The ability to paint meshes as a result of particle collisions adds detail to and leaves a lasting impact on a scene. With the use of screen space collision detection and generating a mapping between the coordinates of mesh vertices in screen space to texture coordinate space, paint results can be written to a texture and used when rendering the mesh. Hundreds of meshes can be painted in real-time, independent of the amount of particle collisions, making the method suitable for real-time graphics applications such as 3D games.

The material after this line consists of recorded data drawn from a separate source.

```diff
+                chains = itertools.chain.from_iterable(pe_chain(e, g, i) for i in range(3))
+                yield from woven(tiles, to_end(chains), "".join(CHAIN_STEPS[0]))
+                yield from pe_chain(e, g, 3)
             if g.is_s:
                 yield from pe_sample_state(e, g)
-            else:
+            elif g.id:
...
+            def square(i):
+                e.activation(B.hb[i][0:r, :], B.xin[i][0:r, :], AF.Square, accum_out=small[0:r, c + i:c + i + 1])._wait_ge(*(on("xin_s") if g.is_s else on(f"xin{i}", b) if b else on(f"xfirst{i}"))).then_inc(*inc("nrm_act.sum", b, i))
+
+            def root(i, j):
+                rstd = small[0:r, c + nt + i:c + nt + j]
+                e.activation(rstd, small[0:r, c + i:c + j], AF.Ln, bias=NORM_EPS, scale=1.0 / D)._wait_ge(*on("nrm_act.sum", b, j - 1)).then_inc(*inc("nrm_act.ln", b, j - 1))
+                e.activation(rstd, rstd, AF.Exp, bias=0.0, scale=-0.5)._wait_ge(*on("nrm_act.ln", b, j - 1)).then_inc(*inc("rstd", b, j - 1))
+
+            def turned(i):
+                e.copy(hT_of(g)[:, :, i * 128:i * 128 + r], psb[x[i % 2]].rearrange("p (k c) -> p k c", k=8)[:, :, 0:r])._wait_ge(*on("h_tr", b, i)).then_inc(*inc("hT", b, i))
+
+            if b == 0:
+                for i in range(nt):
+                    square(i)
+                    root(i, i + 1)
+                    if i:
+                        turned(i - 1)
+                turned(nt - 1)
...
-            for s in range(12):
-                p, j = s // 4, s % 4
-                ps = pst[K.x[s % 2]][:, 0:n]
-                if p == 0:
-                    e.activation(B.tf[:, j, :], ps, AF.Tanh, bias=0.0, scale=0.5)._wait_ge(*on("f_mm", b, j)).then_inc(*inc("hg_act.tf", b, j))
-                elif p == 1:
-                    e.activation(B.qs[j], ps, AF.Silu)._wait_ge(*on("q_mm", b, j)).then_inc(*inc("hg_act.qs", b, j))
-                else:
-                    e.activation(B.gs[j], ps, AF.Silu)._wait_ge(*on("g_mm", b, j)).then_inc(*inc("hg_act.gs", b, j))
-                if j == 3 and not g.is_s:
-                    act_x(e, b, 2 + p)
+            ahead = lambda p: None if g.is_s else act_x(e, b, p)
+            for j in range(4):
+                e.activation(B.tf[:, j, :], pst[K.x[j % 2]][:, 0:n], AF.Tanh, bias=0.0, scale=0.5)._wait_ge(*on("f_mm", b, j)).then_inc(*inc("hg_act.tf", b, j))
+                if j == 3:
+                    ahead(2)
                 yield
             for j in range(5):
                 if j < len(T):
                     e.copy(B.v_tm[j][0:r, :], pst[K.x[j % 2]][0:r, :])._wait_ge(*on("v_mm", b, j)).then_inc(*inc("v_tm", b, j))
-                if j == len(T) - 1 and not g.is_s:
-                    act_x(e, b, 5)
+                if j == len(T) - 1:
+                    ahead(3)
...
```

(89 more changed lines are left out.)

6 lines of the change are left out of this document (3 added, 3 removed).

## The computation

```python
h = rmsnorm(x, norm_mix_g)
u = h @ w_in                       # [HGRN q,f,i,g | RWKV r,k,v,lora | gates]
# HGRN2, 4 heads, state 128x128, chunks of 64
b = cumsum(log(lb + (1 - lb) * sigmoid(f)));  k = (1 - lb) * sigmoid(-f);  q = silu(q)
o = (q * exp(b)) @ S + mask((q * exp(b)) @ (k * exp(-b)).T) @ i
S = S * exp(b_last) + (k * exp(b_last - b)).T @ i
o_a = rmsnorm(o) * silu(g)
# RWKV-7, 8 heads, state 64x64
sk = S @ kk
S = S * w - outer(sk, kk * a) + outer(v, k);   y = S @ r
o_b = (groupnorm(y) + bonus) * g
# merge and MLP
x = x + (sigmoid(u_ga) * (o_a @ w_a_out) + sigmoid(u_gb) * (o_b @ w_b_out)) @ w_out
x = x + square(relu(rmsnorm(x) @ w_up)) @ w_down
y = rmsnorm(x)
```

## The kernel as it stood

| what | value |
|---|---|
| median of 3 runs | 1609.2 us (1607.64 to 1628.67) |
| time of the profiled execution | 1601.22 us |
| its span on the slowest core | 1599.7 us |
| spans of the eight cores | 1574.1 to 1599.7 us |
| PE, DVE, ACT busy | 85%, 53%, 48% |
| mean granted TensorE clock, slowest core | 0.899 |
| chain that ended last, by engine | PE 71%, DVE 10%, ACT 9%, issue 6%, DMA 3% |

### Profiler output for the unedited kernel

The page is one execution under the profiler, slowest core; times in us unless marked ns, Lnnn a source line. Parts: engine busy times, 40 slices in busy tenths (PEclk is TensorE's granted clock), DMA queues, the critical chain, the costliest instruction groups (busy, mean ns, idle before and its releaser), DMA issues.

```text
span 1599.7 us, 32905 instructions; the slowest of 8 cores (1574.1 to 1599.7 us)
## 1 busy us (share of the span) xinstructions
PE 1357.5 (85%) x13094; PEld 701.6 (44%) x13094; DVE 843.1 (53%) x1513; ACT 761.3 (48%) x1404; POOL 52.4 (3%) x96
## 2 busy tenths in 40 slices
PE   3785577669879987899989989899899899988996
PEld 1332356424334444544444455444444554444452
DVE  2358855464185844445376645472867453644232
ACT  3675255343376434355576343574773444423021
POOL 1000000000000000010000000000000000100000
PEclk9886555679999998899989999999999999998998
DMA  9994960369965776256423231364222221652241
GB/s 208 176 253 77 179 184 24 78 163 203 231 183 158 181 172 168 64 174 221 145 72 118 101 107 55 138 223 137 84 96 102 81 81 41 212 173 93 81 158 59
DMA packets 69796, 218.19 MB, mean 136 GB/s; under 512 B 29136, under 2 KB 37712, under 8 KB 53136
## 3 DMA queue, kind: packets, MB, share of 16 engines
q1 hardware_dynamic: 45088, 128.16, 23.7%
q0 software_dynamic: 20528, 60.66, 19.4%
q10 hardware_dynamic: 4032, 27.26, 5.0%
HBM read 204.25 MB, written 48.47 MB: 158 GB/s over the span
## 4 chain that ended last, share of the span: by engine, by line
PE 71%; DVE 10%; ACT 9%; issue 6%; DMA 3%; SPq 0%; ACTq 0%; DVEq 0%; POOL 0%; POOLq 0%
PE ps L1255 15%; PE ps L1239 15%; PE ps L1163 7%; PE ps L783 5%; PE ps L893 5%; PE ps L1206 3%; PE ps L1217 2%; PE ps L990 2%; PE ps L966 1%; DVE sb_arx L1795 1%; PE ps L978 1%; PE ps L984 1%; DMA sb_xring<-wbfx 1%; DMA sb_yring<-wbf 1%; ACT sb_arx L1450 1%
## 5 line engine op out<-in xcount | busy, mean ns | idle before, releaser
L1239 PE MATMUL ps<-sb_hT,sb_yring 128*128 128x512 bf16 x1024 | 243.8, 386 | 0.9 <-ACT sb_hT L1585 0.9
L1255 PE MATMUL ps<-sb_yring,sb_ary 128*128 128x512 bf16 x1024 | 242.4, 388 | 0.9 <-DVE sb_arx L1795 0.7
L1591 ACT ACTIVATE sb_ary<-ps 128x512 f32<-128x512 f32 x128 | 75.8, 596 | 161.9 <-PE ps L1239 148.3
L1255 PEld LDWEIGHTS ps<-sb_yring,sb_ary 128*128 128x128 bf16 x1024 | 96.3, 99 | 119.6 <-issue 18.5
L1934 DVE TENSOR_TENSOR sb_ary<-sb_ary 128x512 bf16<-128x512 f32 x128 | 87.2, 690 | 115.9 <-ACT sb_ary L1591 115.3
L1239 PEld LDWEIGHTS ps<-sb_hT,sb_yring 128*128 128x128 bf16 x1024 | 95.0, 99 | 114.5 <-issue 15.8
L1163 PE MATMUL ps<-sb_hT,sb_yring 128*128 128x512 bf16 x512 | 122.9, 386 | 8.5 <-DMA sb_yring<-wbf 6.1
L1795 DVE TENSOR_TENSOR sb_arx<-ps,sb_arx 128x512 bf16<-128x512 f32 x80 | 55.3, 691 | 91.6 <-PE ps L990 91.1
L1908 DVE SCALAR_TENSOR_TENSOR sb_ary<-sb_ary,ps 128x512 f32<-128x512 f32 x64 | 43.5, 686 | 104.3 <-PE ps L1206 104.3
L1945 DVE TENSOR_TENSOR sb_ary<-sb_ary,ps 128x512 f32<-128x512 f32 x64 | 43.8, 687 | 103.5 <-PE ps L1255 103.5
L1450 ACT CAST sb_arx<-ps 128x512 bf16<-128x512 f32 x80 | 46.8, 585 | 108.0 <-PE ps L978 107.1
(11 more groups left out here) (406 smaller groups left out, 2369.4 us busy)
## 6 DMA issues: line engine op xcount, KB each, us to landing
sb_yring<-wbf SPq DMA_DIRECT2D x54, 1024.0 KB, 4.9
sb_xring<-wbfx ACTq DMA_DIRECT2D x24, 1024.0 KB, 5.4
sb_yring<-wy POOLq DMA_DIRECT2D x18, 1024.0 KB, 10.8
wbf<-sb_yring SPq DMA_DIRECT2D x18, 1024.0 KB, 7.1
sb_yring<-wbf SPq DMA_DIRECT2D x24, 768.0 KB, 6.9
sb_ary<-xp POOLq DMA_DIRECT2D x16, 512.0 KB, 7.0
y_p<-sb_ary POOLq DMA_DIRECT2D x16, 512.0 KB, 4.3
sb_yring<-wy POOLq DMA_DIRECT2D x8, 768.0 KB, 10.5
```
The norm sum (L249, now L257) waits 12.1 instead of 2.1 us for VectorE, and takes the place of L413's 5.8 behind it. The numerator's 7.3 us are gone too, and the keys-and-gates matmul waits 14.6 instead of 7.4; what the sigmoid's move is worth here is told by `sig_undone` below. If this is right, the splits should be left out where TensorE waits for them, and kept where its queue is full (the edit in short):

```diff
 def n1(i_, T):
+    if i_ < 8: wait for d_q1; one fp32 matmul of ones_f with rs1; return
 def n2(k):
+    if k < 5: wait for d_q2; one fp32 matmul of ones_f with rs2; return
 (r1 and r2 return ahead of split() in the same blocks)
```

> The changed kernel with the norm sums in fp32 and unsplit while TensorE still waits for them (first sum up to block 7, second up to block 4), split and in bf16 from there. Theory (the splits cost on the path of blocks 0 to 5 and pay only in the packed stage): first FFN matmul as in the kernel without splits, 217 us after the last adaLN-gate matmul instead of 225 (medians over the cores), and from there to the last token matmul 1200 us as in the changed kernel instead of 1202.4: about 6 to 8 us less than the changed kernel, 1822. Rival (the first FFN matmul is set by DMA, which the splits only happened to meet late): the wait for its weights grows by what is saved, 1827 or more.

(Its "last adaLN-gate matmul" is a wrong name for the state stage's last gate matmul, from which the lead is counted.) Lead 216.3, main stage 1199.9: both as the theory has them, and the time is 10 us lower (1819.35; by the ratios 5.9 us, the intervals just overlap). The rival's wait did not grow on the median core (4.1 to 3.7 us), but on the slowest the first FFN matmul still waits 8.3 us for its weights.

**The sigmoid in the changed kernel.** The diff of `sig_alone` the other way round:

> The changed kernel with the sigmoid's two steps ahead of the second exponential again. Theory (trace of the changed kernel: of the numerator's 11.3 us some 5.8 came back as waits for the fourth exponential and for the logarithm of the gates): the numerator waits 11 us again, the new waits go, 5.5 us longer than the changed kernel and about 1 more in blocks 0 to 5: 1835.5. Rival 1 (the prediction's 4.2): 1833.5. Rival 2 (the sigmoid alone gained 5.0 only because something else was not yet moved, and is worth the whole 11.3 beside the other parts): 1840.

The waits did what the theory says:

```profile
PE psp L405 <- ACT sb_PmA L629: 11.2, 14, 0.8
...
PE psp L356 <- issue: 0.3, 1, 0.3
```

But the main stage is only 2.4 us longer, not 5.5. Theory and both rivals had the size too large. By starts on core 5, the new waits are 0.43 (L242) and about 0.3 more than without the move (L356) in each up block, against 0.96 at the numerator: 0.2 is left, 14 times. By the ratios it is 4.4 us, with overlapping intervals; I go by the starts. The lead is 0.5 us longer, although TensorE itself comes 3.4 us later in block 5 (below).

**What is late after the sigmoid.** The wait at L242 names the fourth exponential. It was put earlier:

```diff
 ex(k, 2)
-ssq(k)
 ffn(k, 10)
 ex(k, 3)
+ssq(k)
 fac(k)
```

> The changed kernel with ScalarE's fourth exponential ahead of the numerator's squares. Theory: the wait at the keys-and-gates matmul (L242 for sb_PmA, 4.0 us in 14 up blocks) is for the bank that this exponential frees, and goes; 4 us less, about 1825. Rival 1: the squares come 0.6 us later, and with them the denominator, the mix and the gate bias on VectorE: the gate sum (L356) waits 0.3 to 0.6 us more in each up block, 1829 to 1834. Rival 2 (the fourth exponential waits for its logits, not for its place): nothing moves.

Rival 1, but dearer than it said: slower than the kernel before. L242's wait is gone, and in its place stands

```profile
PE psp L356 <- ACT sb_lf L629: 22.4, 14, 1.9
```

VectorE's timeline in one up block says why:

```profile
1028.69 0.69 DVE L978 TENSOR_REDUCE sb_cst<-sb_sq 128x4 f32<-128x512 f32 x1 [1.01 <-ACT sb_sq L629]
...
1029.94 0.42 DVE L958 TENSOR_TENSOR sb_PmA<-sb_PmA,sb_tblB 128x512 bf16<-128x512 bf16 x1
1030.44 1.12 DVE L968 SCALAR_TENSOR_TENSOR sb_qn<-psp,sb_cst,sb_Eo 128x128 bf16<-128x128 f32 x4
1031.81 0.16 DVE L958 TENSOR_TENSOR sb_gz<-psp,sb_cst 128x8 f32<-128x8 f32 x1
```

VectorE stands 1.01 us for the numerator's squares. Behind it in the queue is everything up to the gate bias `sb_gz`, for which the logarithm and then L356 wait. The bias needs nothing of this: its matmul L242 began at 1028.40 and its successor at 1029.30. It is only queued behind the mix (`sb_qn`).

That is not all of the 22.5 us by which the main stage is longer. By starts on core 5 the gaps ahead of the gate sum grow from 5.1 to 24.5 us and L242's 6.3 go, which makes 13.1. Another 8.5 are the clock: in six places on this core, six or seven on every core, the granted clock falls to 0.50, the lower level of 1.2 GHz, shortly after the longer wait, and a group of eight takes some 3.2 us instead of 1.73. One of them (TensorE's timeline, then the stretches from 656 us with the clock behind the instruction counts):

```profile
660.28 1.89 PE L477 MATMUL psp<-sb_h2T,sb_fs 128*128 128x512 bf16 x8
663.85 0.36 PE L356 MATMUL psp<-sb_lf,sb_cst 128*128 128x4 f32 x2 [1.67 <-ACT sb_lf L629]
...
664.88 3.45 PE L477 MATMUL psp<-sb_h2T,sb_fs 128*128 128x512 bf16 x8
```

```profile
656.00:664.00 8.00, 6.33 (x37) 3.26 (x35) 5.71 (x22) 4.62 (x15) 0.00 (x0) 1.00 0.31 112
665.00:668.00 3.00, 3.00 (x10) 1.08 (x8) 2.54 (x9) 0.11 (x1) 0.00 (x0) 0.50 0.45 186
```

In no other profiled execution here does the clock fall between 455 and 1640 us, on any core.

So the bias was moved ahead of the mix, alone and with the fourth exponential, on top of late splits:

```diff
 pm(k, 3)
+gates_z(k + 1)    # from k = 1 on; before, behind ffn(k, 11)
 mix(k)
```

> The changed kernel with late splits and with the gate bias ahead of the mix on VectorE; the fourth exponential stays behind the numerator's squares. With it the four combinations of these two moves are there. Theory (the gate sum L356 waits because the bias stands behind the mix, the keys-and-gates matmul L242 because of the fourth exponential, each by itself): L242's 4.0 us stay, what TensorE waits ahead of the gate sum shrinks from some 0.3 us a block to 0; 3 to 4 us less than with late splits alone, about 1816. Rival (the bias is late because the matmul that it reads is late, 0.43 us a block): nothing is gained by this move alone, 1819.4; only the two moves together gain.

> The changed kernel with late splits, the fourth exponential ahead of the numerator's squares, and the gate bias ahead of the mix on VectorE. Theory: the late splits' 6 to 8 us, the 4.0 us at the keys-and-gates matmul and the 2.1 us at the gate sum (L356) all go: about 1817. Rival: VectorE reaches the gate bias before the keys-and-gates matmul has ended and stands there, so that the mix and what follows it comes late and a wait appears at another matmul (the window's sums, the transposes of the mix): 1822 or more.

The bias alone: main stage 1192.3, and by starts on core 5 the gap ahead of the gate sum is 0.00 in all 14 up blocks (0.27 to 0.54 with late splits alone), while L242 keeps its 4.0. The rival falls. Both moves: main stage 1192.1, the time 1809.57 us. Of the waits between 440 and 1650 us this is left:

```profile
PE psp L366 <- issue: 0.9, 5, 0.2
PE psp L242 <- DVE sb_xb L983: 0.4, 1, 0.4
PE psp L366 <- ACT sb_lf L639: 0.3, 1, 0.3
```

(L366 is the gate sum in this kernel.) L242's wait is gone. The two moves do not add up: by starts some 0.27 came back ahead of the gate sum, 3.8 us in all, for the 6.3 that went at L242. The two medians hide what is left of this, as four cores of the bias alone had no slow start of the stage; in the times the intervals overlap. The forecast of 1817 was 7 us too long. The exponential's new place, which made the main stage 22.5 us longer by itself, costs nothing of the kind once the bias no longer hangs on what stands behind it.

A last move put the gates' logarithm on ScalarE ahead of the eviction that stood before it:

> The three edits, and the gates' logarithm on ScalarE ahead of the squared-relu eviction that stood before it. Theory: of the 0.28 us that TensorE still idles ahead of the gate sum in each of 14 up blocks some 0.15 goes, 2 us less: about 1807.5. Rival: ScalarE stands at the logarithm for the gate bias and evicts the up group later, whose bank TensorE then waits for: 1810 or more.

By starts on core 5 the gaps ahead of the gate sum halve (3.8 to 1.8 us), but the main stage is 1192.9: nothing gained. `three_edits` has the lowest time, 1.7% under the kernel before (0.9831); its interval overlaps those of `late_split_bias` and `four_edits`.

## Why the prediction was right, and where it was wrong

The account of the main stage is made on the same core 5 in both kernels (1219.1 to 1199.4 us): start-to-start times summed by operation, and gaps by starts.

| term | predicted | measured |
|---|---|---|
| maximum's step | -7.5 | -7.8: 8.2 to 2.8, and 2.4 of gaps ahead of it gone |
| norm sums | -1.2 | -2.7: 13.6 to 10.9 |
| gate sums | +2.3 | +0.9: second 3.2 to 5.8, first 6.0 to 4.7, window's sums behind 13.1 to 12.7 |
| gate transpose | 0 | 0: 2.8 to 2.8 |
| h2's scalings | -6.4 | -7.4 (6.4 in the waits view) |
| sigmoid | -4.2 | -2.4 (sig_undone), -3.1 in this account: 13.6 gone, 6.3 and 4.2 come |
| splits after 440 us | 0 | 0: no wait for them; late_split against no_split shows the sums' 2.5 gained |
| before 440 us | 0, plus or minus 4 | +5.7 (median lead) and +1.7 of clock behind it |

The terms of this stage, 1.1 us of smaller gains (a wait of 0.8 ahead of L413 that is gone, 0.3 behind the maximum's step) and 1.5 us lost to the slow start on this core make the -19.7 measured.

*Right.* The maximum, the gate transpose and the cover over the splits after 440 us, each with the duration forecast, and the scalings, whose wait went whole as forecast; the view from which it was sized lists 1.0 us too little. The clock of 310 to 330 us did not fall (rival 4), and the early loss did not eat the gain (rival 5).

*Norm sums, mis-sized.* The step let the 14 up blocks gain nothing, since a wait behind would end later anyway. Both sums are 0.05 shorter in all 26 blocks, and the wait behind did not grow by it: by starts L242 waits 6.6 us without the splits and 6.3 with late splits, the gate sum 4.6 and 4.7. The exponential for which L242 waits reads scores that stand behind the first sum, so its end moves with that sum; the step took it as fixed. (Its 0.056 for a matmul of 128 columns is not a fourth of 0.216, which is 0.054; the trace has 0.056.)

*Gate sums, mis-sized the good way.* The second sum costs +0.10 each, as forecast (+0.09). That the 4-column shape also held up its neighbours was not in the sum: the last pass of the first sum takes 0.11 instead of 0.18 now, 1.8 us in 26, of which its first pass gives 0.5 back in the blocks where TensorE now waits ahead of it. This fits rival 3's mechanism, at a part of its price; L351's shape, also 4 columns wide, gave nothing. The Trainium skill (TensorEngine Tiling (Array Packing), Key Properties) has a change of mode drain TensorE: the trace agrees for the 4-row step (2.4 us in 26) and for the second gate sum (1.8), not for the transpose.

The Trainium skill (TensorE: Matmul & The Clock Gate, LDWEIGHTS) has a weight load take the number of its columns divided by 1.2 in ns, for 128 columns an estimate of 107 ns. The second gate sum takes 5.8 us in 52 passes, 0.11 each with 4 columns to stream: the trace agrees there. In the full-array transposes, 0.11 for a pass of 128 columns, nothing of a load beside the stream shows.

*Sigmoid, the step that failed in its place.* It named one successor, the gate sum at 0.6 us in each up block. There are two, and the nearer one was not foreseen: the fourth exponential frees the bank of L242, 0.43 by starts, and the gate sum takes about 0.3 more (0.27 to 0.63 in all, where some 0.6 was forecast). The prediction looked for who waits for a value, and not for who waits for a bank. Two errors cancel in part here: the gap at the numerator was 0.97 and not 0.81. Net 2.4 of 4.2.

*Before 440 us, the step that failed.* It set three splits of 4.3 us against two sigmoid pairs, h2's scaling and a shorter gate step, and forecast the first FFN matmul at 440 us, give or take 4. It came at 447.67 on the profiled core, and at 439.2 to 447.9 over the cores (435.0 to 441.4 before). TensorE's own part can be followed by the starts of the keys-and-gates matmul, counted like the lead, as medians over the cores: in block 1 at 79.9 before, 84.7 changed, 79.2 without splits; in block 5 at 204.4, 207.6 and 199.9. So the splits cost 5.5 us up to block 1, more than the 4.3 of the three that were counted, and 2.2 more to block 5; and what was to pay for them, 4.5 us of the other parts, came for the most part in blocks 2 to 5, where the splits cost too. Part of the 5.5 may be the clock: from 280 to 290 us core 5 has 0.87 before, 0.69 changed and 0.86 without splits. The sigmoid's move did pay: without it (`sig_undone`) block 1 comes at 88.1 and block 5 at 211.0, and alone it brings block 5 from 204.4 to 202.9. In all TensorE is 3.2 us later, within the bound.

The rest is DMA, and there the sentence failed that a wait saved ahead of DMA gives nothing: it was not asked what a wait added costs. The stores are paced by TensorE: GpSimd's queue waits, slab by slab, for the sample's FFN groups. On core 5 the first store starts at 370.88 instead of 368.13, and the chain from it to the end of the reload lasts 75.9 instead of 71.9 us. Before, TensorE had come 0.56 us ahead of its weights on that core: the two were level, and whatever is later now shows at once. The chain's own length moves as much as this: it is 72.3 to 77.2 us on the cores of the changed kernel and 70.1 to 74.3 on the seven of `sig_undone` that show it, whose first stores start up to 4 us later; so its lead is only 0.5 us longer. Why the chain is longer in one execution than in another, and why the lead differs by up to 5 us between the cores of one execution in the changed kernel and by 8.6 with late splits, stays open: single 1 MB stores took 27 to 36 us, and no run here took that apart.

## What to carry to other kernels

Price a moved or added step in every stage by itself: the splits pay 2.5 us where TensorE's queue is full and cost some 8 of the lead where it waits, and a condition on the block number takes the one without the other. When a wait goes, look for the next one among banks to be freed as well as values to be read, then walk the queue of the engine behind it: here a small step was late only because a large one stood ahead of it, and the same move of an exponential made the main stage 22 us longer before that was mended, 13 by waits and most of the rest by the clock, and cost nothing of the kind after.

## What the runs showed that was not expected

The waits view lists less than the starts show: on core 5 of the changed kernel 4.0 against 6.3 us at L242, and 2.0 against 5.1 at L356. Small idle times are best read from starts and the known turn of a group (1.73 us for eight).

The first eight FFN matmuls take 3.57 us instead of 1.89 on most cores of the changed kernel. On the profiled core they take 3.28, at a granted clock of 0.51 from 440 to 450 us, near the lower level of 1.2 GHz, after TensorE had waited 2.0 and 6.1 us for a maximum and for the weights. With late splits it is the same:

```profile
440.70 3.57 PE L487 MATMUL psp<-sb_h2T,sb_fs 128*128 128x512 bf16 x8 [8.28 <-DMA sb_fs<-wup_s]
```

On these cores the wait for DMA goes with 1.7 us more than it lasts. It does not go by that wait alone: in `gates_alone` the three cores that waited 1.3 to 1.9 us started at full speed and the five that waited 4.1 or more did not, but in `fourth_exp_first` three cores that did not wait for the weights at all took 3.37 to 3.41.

To get the example running (on Windows 10 64-bit):

  1. Build with Visual Studio (2015).
  2. Copy folders "Textures", "Models" and "Shaders" to the build directory.
  3. Copy DLLs inside "Binaries" folder to the build directory.
  4. Run executable.

Things shown in the example:

  • Pressing SPACE will cause a blood effect to emit in front of the camera, painting intersecting meshes.
  • Two spline interpolated fire effects roam across the floor in the Sponza scene.

Quirks and drawbacks:

  • Camera is poorly implemented, making it feel like there is frame rate drops from time to time.
  • Painting on objects with bad triangle / UV ratio will cause stretching of the applied paint.
  • Painting on objects with triangles sharing UV coordinates will cause mirroring of the applied paint.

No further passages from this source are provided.